Because virtually all power plants, whether they are nuclear, coal, or natural gas-fired, are completely dependent on water for cooling. Hydroelectric plants require continuous water flow to operate their turbines. Given the drought, many facilities are overheating and utilities are shutting them down or running their plants at lower capacity. Few Americans know (or up to this point have cared) that the country’s power plants account for about half of all the water used in the United States. For every gallon of residential water used in the average U.S. household, five times more is used to provide that home with electricity via hydropower turbines and fossil fuel power plants, roughly 40,000 gallons each month.

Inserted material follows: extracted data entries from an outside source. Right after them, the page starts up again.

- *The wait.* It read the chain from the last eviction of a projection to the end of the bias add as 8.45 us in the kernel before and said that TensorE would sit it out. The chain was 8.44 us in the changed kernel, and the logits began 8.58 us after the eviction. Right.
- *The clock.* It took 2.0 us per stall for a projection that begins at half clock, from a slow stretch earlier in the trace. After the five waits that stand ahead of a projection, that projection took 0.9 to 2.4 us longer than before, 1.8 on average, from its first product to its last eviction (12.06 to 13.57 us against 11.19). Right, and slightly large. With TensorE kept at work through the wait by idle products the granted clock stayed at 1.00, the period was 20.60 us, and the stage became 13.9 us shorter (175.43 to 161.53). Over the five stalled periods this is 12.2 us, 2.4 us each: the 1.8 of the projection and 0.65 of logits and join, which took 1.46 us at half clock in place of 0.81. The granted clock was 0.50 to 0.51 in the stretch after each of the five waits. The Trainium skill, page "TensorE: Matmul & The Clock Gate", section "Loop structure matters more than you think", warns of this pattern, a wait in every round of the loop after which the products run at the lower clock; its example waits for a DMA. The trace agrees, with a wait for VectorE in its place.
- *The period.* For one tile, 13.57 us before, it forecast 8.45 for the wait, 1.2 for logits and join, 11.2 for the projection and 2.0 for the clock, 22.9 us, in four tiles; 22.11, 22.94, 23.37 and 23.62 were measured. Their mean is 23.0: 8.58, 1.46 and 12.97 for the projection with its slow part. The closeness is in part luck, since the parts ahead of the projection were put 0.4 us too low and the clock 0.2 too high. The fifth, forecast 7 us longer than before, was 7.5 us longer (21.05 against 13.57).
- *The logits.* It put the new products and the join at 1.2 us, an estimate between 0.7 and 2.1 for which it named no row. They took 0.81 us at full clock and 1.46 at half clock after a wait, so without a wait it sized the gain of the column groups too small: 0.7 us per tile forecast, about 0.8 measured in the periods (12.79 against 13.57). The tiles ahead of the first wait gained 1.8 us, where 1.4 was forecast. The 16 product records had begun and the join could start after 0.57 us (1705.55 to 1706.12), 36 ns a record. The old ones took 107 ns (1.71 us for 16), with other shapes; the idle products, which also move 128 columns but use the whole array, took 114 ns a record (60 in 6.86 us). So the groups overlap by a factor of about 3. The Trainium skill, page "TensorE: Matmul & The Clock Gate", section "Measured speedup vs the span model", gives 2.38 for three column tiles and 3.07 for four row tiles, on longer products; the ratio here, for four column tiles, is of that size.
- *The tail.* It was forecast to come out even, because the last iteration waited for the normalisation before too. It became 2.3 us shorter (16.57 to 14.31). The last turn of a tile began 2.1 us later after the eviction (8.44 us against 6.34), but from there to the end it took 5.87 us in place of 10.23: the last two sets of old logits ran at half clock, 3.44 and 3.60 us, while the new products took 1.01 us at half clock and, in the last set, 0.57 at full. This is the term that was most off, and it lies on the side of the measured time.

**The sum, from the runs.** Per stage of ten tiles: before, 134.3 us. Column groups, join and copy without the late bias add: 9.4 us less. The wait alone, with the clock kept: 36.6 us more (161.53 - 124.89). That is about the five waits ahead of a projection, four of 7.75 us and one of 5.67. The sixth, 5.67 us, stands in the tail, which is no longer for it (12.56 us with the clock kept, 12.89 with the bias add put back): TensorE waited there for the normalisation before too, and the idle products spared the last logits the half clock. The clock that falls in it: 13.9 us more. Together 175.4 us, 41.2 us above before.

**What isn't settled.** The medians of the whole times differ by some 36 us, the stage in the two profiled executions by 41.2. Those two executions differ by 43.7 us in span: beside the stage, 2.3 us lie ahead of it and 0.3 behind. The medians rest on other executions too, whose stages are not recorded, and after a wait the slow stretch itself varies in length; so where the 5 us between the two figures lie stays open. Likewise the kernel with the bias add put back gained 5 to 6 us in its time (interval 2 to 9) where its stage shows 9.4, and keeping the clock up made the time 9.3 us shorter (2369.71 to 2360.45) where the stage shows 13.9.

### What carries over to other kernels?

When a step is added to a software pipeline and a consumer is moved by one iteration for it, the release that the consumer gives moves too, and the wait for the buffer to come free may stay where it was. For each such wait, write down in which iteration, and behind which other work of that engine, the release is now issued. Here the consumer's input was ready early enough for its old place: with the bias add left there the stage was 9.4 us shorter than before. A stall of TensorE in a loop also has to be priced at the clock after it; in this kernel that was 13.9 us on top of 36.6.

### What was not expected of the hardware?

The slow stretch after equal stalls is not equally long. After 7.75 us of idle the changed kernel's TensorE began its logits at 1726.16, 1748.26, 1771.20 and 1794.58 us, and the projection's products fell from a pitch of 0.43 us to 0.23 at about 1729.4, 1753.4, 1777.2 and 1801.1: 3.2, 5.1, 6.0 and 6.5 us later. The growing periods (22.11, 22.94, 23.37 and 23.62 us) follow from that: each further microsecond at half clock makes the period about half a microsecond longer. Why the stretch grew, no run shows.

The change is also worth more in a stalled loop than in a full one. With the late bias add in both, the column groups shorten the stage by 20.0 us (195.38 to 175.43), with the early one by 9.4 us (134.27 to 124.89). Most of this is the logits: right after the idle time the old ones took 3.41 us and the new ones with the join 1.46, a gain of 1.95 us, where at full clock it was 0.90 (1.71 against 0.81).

Michael Webber, associate director of the Center for International Energy and Environmental Policy at the University of Texas at Austin, is under no such illusions, stating that the summer’s record high heat and drought have worked together to overtax the nation’s electrical grid, adding that families use more water to power their homes than they use from their tap. Webber said, “In summer you often get a double whammy. People want their air-conditioning and drought gets worse. You have more demand for electricity and less water available to produce it. That is what we are seeing in the Midwest right now, power plants on the edge.”
In July U.S. nuclear-power production hit its lowest seasonal levels in nine years as drought and heat forced Nuclear power plants from Ohio to Vermont to slow output. Nuclear Regulatory Commission spokesman David McIntyre explained, “Heat is the main issue, because if the river is getting warmer the water going into the plant is warmer and makes it harder to cool. If the water gets too warm, you have to dial back production,” McIntyre said. “That’s for reactor safety, and also to regulate the temperature of discharge water, which affects aquatic life.”

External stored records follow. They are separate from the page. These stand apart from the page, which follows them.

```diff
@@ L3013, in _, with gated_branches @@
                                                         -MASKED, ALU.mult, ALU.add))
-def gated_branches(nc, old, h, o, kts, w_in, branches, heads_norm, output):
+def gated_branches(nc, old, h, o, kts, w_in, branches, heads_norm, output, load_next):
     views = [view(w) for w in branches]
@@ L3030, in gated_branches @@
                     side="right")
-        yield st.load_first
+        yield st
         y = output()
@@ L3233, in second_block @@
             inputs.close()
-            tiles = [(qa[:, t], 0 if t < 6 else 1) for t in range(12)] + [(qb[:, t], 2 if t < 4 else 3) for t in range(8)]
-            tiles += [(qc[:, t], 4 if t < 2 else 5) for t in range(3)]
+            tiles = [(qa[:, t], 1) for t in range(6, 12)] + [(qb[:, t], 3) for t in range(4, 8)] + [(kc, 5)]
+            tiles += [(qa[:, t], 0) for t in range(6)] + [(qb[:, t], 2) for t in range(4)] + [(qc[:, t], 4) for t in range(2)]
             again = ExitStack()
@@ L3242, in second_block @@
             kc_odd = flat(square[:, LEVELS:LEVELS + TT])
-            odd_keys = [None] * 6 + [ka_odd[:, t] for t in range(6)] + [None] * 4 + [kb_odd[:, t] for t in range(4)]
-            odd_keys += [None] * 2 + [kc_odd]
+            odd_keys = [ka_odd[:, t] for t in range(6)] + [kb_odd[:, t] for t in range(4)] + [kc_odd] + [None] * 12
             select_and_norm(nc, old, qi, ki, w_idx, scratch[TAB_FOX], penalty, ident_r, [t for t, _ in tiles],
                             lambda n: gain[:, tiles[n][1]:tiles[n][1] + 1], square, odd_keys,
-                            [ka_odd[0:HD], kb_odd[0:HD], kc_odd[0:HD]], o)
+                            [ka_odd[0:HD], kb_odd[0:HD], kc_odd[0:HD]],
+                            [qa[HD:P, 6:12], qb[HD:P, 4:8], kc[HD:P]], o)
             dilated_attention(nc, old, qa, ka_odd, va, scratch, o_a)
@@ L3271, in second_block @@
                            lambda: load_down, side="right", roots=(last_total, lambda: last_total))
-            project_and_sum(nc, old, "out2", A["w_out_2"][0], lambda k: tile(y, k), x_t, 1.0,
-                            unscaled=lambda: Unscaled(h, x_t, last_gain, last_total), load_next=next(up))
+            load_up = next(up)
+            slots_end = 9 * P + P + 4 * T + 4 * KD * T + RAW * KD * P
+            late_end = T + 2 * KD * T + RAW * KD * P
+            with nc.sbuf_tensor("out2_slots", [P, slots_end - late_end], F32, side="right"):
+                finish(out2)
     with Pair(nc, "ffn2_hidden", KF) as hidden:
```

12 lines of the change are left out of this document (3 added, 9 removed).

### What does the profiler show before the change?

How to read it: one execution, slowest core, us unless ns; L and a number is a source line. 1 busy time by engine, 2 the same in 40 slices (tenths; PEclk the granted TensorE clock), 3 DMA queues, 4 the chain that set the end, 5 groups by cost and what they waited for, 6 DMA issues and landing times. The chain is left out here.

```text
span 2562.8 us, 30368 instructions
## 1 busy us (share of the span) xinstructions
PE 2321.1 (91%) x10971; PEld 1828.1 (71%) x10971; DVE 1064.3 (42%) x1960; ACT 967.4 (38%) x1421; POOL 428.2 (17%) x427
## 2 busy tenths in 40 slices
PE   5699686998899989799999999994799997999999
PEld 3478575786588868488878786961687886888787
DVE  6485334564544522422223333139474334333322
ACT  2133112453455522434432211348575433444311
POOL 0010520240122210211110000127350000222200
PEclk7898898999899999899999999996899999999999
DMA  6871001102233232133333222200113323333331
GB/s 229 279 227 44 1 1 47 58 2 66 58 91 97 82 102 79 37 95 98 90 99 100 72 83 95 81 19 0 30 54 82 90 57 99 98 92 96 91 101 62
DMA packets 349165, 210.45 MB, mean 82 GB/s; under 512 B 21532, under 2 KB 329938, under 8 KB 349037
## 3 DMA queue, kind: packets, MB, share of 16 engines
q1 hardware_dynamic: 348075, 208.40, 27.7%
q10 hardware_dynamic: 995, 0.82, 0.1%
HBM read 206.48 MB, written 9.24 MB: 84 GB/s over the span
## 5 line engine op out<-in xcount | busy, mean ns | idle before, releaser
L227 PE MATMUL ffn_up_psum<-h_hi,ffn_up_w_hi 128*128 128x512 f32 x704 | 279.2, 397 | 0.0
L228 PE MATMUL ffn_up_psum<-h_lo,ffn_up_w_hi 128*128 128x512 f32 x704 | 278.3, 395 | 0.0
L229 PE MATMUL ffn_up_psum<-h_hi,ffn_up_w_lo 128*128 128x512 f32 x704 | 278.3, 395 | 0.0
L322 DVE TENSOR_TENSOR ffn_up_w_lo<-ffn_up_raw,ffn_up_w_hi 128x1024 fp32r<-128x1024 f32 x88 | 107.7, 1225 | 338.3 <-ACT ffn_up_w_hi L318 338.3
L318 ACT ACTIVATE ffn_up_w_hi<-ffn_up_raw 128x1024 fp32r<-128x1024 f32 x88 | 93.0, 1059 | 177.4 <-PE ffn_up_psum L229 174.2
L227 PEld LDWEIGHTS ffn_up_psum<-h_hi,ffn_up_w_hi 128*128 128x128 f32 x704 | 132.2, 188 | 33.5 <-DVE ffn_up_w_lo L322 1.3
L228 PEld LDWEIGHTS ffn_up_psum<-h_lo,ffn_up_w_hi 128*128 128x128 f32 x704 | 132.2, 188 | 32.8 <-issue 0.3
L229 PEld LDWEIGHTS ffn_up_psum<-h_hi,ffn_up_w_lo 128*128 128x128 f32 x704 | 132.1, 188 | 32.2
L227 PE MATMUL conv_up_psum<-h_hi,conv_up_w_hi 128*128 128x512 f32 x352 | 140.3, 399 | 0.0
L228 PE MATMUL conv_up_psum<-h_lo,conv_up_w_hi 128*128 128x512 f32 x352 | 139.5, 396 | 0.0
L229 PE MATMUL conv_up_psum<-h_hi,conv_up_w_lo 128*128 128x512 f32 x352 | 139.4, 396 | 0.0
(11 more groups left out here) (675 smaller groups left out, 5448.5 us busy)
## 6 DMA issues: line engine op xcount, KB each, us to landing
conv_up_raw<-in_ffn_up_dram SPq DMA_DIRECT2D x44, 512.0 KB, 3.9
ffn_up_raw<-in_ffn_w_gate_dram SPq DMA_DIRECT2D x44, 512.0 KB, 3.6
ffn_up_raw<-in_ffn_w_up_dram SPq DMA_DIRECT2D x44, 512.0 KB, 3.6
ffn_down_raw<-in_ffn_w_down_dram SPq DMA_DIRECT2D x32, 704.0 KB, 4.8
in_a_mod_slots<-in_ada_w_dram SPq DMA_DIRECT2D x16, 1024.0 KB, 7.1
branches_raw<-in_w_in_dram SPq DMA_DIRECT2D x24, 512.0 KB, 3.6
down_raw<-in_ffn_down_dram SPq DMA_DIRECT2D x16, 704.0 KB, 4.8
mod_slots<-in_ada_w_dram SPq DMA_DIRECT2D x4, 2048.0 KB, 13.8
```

Nuclear is the thirstiest power source. According to the National Energy Technology Laboratory (NETL) in Morgantown, West Virginia, the average NPP that generates 12.2 million megawatt hours of electricity requires far more water to cool its turbines than other power plants. NPPs need 2725 liters of water per megawatt hour for cooling. Coal or natural gas plants need, on average, only 1890 and 719 liters respectively to produce the same amount of energy.

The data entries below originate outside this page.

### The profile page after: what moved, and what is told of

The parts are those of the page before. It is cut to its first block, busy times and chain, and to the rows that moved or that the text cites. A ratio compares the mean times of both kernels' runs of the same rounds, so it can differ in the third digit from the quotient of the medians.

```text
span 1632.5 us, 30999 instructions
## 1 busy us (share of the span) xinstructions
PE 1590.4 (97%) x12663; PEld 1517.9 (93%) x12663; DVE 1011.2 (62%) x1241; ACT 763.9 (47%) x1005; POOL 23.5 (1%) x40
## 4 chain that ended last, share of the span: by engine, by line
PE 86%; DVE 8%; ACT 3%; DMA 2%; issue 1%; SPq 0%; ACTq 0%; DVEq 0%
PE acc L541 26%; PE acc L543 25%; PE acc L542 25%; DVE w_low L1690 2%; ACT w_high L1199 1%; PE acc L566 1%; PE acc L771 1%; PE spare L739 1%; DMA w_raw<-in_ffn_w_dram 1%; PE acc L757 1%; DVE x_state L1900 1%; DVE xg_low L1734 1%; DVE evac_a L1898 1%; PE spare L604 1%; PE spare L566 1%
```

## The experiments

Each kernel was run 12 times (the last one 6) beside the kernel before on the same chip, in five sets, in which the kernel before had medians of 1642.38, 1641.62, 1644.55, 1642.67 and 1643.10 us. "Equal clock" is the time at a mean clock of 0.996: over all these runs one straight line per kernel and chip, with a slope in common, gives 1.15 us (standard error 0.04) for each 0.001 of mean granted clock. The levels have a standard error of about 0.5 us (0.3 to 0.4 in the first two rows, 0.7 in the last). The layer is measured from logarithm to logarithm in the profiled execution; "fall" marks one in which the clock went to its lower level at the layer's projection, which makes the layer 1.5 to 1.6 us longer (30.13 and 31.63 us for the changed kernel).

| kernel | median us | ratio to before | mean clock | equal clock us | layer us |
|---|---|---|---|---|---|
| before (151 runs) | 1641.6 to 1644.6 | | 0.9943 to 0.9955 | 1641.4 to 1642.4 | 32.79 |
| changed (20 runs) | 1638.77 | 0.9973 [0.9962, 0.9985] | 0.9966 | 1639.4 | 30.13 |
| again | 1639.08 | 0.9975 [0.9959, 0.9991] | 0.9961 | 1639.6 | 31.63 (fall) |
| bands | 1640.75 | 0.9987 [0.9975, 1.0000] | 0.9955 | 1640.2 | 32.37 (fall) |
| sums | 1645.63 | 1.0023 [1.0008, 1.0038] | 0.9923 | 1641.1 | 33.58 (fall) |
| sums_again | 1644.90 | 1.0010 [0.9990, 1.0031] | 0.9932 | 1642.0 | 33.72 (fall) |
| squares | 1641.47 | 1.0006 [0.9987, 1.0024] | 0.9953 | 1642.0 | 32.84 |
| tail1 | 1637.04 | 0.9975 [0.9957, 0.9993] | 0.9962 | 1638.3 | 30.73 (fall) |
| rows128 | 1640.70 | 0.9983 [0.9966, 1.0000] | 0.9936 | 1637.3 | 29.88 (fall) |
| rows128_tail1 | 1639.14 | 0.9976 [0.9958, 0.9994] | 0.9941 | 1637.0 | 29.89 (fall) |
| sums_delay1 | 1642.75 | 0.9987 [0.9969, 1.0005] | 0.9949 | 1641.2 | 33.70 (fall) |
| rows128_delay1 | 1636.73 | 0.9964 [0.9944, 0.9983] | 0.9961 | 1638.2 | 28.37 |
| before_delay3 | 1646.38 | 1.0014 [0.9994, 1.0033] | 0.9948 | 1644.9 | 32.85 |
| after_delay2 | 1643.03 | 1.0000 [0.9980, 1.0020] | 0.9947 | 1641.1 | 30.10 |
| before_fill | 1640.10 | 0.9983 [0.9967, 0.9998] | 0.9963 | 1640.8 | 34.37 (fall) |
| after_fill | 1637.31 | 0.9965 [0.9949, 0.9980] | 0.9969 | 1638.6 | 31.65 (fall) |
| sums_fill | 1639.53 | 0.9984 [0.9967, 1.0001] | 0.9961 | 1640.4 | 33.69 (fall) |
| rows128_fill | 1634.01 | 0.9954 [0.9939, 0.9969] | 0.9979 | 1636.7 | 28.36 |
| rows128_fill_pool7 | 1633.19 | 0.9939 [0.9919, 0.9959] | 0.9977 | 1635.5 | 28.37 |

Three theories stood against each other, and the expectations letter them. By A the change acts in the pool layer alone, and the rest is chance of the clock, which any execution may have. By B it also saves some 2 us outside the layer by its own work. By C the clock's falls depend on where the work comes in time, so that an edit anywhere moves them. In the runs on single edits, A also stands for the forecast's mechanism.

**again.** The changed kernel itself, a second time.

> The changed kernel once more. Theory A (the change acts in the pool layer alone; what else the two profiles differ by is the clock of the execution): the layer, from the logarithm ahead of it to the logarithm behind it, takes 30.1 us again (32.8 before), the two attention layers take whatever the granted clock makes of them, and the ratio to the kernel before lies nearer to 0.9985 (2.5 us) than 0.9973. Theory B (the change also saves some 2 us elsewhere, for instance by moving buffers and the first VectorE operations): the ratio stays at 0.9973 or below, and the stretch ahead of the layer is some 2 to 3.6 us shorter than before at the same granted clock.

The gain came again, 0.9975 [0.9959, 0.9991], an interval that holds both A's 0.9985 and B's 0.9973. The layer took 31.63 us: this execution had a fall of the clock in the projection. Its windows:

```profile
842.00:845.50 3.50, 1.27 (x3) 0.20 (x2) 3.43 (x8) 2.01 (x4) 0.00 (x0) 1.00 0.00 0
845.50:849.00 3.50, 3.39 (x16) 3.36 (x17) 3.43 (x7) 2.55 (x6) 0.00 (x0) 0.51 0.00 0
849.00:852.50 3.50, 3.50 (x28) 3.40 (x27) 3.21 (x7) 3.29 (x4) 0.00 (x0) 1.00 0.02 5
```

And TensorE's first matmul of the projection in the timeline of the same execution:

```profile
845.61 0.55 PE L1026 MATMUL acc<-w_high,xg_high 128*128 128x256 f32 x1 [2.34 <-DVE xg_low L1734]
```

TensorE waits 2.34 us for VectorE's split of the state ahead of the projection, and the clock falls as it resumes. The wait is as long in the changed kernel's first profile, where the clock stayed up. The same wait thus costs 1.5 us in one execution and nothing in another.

And oh, the National Weather Service Climate Prediction Center in its 16 August “U.S. Seasonal Drought Outlook” wrote, “The Drought Outlook valid through the end of November 2012 indicates drought conditions will remain essentially unchanged in large sections of the central Mississippi Valley, the central and southwestern Great Plains, most of the High Plains, the central Rockies, the Great Basin, and parts of the Far West…” The lack of rain and the incessant heat, has also increased the need for irrigation water for farming, meaning increasing competition between the agricultural and power generation sectors for the same shrinking water “pool.”
But, every cloud has a silver lining. California’s Pacific Gas and Electric Co. utility, commonly known as PG&E, that provides natural gas and electricity to most of the northern two-thirds of California, from Bakersfield almost to the Oregon border, is on the case. PG&E has informed its customers that its “Diablo Canyon (nuclear) Power Plant, the largest source of generation in the utility’s service area, is cooled by ocean water, not by rivers that could dry up.”
Never mind the fact that by the time the Diablo Canyon NPP was completed in 1973, engineers discovered that it was several miles away from the Hosgri seismic fault, which had a 7.1 magnitude earthquake on 4 November 1927.
But ocean water as a coolant is not necessarily the answer either.
On 12 August Dominion Resources’ Millstone NPP, situated on Connecticut’s Niantic Bay on Long Island Sound, was forced to shut down one of two reactor units because seawater used to cool down the plant was too warm, averaging 1.7 degrees above the NRC limit of 75 degrees Fahrenheit. The Millstone NPP, which provides half of all power used in Connecticut and 12 percent in New England, was only restarted twelve days later.
The federal government is hardly known for its scaremongering tactics, but it would seem that Mother Nature is forcing Americans to belatedly consider making some lifestyle changes, as the choice seems to be devolving into energy conservation, turning down the air conditioner and digging deeper into the wallet for food costs.
It might also be time for serious national discussion about renewable energy, including wind and solar.
If the sun stops shining, all bets are off.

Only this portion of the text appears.